We seldom saw an animal in the forest, although we knew they were there. The only monkey that we saw on our first journey Mr. Kerr shot and gave to the carriers who ate every part of it, inside and out, including the skin—after burning off the hair. We sometimes heard the blood-curdling night-cry of the leopard; but we never saw one. On several occasions when I was alone I heard elephants plunging along the path before me, or suddenly discovered their tracks at my feet, so fresh that the water was still trickling into them. The elephant is not dangerous unless one comes upon him suddenly and startles or frightens him; but if he “charges,” he is terrible. A chief near Efulen was one day walking in the forest at the head of a hunting party. At a point where the path suddenly swerved around the upturned root of a tree, he found himself face to face with an elephant. Before he had time to fire the elephant instantly charged. It put its tusk through his body and then trampled him to death under its feet. The natives taught me, when I heard elephants ahead, to stop and shout until there was complete silence; which meant that they had hidden in the forest and I could pass along the path in perfect safety, no matter how near they might be. But the first time that this occurred, and the second time, I made the natives prove their advice by going ahead themselves, which they never hesitated to do.

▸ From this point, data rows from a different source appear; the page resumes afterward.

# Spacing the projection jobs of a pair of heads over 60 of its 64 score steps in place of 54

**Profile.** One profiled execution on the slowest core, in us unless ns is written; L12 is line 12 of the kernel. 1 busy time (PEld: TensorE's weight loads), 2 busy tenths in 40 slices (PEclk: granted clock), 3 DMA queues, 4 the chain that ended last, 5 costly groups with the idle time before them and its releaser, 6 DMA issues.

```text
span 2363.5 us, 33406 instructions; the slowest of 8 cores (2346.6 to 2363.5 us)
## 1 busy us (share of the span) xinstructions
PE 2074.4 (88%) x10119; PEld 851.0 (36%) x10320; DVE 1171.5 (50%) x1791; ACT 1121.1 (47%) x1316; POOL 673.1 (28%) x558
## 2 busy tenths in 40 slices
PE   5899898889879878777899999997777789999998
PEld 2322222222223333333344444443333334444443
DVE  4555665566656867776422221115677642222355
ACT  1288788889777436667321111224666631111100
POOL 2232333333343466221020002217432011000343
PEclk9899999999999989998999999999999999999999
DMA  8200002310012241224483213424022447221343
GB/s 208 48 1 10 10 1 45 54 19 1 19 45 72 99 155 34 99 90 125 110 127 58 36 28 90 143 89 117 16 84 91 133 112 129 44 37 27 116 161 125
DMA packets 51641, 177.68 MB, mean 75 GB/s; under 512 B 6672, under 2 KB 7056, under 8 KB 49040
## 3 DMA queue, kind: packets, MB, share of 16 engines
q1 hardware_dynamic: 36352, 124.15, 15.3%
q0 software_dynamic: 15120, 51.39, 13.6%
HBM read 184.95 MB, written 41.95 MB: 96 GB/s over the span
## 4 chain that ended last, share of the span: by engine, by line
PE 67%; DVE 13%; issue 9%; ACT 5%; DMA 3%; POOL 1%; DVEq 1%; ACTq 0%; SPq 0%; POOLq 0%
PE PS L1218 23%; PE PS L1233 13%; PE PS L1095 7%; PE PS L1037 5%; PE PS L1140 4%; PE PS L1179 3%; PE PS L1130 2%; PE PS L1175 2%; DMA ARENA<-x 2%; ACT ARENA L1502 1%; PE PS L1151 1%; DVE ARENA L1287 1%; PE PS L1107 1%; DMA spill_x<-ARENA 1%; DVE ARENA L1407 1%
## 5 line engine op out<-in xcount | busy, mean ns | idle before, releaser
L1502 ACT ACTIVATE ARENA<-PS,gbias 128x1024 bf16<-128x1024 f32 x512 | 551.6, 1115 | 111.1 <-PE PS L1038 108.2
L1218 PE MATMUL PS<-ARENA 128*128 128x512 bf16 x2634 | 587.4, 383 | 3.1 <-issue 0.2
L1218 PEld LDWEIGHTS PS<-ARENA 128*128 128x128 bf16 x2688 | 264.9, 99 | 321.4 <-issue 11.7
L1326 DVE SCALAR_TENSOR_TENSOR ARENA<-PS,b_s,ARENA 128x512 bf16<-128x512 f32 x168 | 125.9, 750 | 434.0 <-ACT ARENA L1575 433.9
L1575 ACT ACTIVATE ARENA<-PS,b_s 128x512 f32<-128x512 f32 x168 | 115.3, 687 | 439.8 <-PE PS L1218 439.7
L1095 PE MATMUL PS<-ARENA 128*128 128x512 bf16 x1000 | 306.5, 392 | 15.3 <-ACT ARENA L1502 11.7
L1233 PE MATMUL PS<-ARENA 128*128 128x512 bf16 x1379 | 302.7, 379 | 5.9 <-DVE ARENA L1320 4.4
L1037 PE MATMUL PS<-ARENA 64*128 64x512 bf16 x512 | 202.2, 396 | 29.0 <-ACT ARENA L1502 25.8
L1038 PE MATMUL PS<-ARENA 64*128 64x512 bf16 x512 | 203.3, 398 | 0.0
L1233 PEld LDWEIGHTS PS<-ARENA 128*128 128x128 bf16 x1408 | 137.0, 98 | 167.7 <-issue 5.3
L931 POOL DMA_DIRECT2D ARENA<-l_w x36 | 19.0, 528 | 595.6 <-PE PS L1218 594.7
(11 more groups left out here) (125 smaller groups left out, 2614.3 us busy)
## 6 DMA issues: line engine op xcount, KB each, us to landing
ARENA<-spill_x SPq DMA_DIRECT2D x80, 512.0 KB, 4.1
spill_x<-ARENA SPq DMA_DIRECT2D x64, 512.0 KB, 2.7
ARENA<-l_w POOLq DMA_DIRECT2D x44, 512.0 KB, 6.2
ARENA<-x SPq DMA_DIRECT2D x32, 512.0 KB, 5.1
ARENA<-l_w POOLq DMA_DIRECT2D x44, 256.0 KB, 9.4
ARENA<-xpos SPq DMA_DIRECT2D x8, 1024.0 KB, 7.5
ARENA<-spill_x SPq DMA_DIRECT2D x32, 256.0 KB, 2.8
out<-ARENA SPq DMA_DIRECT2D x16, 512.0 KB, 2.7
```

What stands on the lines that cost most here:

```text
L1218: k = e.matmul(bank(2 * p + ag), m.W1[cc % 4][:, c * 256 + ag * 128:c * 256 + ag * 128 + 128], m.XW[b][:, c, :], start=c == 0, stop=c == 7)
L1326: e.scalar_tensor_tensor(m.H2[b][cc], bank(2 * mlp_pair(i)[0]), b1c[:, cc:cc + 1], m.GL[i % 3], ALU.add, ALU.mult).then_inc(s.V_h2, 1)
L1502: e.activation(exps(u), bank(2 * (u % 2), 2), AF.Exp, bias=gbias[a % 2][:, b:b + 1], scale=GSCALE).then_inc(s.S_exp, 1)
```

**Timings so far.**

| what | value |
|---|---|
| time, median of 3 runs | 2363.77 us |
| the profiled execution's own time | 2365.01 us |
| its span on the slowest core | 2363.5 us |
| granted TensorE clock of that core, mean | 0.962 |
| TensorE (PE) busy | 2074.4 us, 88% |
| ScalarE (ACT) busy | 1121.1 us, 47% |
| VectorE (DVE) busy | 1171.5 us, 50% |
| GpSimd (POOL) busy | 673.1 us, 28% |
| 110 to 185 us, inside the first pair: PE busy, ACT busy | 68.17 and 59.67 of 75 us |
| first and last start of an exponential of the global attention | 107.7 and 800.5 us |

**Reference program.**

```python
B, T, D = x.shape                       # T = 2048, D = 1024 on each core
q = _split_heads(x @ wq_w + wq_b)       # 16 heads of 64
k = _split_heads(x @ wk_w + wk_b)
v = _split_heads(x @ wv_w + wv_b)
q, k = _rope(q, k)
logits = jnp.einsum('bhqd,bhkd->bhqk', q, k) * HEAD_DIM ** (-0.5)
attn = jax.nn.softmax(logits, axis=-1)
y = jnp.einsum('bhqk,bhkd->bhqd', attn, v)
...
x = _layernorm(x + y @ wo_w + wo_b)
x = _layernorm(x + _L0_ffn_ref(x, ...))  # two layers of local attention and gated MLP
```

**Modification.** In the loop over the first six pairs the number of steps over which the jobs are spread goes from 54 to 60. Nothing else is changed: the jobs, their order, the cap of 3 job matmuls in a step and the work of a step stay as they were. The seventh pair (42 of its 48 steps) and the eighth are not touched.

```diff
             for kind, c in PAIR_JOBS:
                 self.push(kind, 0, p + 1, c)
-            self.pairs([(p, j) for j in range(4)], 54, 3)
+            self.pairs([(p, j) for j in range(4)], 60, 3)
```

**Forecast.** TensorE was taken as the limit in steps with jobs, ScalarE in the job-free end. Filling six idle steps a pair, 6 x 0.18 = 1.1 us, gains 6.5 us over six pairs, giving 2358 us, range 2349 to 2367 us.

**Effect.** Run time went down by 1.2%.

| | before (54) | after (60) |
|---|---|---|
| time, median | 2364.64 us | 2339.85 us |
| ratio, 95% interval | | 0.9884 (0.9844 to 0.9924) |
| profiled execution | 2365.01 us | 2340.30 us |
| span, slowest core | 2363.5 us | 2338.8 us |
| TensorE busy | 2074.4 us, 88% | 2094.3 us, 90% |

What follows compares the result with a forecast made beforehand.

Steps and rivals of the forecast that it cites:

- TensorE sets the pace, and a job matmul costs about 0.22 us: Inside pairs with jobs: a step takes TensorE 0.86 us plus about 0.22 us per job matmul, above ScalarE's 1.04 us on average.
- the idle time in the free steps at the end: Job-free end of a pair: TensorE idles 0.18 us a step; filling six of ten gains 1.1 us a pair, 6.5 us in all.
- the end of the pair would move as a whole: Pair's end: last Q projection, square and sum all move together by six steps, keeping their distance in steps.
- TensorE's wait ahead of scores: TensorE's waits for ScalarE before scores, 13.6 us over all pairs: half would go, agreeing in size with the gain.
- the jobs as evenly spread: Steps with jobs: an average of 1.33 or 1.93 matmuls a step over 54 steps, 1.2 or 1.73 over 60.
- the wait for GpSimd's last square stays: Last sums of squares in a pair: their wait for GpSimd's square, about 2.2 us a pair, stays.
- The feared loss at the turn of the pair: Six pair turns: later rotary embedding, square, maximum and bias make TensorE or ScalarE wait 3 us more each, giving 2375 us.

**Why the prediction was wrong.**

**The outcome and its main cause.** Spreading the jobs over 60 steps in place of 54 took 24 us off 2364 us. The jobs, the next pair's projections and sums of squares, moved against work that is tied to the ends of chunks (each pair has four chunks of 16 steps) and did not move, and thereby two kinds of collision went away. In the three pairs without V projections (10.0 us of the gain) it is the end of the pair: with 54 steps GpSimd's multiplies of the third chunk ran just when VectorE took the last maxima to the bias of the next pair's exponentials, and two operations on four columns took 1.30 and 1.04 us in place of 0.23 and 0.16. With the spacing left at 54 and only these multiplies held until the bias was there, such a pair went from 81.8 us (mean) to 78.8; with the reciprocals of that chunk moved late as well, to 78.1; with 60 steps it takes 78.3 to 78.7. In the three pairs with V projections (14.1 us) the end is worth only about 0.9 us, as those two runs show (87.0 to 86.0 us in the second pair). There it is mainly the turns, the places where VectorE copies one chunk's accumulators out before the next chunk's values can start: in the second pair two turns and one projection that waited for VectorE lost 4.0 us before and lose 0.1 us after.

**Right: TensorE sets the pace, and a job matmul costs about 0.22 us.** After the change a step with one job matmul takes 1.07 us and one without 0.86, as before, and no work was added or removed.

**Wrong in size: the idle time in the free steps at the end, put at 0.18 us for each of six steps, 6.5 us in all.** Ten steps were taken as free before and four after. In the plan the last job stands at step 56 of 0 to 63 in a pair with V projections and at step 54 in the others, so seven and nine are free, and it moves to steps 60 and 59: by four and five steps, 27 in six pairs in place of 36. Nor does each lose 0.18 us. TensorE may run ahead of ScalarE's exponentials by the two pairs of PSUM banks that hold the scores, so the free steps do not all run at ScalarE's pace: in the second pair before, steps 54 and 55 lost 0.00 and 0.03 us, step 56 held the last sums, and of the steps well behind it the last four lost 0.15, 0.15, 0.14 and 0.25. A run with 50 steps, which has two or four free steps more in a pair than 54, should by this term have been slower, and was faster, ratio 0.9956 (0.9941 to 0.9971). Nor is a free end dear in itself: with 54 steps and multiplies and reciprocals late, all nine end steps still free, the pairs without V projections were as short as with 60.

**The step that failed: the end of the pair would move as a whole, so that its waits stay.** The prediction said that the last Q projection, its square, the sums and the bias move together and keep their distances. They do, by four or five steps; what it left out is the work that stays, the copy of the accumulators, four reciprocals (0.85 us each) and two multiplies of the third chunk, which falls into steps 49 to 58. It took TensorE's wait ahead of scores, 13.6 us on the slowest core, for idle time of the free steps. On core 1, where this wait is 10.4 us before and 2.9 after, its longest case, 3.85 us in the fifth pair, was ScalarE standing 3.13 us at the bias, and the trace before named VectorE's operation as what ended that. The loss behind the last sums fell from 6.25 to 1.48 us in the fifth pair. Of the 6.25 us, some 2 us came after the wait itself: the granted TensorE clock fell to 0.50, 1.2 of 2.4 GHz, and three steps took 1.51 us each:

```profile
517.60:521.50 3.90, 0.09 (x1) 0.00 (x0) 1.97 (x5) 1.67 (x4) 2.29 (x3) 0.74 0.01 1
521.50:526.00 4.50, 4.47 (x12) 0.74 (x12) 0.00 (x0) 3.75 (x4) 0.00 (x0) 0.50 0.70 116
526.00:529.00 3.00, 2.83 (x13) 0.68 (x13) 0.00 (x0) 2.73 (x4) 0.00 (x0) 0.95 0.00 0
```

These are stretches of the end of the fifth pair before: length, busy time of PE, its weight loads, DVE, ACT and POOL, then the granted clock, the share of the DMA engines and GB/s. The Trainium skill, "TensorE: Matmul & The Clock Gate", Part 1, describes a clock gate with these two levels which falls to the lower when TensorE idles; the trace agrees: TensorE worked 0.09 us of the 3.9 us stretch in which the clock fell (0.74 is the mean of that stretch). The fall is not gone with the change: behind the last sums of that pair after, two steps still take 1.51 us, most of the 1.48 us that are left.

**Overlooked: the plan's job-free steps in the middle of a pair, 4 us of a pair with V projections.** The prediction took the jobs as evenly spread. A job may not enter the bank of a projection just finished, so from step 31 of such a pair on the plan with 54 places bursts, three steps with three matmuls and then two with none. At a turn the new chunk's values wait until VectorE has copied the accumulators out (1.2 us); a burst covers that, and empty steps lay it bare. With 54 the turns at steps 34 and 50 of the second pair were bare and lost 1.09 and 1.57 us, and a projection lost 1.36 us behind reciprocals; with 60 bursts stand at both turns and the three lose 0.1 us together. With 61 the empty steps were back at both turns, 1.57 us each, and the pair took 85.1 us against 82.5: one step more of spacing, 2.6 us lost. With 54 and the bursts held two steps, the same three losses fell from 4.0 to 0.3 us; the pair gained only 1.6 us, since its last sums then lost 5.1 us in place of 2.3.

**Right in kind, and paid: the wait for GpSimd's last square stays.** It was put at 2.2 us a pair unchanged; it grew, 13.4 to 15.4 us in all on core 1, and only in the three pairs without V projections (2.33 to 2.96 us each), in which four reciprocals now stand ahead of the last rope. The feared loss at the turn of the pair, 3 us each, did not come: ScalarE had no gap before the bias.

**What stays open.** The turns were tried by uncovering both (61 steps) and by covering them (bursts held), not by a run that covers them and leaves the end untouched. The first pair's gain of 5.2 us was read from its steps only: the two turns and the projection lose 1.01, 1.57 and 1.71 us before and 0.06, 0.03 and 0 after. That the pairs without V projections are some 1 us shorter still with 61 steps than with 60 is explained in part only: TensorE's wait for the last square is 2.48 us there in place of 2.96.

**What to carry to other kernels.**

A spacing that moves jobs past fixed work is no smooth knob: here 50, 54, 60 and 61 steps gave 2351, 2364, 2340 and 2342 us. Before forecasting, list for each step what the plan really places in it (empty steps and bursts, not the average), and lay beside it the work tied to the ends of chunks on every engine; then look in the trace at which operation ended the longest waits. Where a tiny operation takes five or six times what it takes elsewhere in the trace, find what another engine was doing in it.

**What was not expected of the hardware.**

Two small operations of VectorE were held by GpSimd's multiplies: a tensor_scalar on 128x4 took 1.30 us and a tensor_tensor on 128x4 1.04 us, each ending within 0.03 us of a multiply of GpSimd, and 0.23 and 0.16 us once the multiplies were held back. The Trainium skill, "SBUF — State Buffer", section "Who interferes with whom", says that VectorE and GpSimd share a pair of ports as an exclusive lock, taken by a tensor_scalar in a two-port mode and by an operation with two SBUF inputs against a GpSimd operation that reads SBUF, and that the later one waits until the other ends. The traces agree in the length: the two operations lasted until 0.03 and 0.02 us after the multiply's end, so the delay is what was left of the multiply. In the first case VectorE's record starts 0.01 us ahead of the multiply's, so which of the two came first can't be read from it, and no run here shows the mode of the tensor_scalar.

In the wet season I always walked in company with the caravan; but in the dry season I preferred to walk alone, and often left the carriers far behind me, scattered along the road in different groups. At a fork in the road I always threw a handful of fresh leaves upon the road that I followed, as a sign to the carriers that they might be sure to take the same way. Never but once did they fail to follow me. On that occasion some of the carriers were boys of a strange tribe, the Galway, more used to waterways than to bush roads. Until the last evening they had walked behind others who were familiar with bush travel and whom they could follow heedlessly. But that evening it happened that the Galway were ahead and they took the wrong road, not observing my sign of the leaves on the path, and the whole caravan went astray except two carriers who were far behind and separated from the others. To follow their misfortune to the issue, the Galway got separated from the rest of the caravan and arrived at Batanga two days late, famished with hunger and frightened half to death.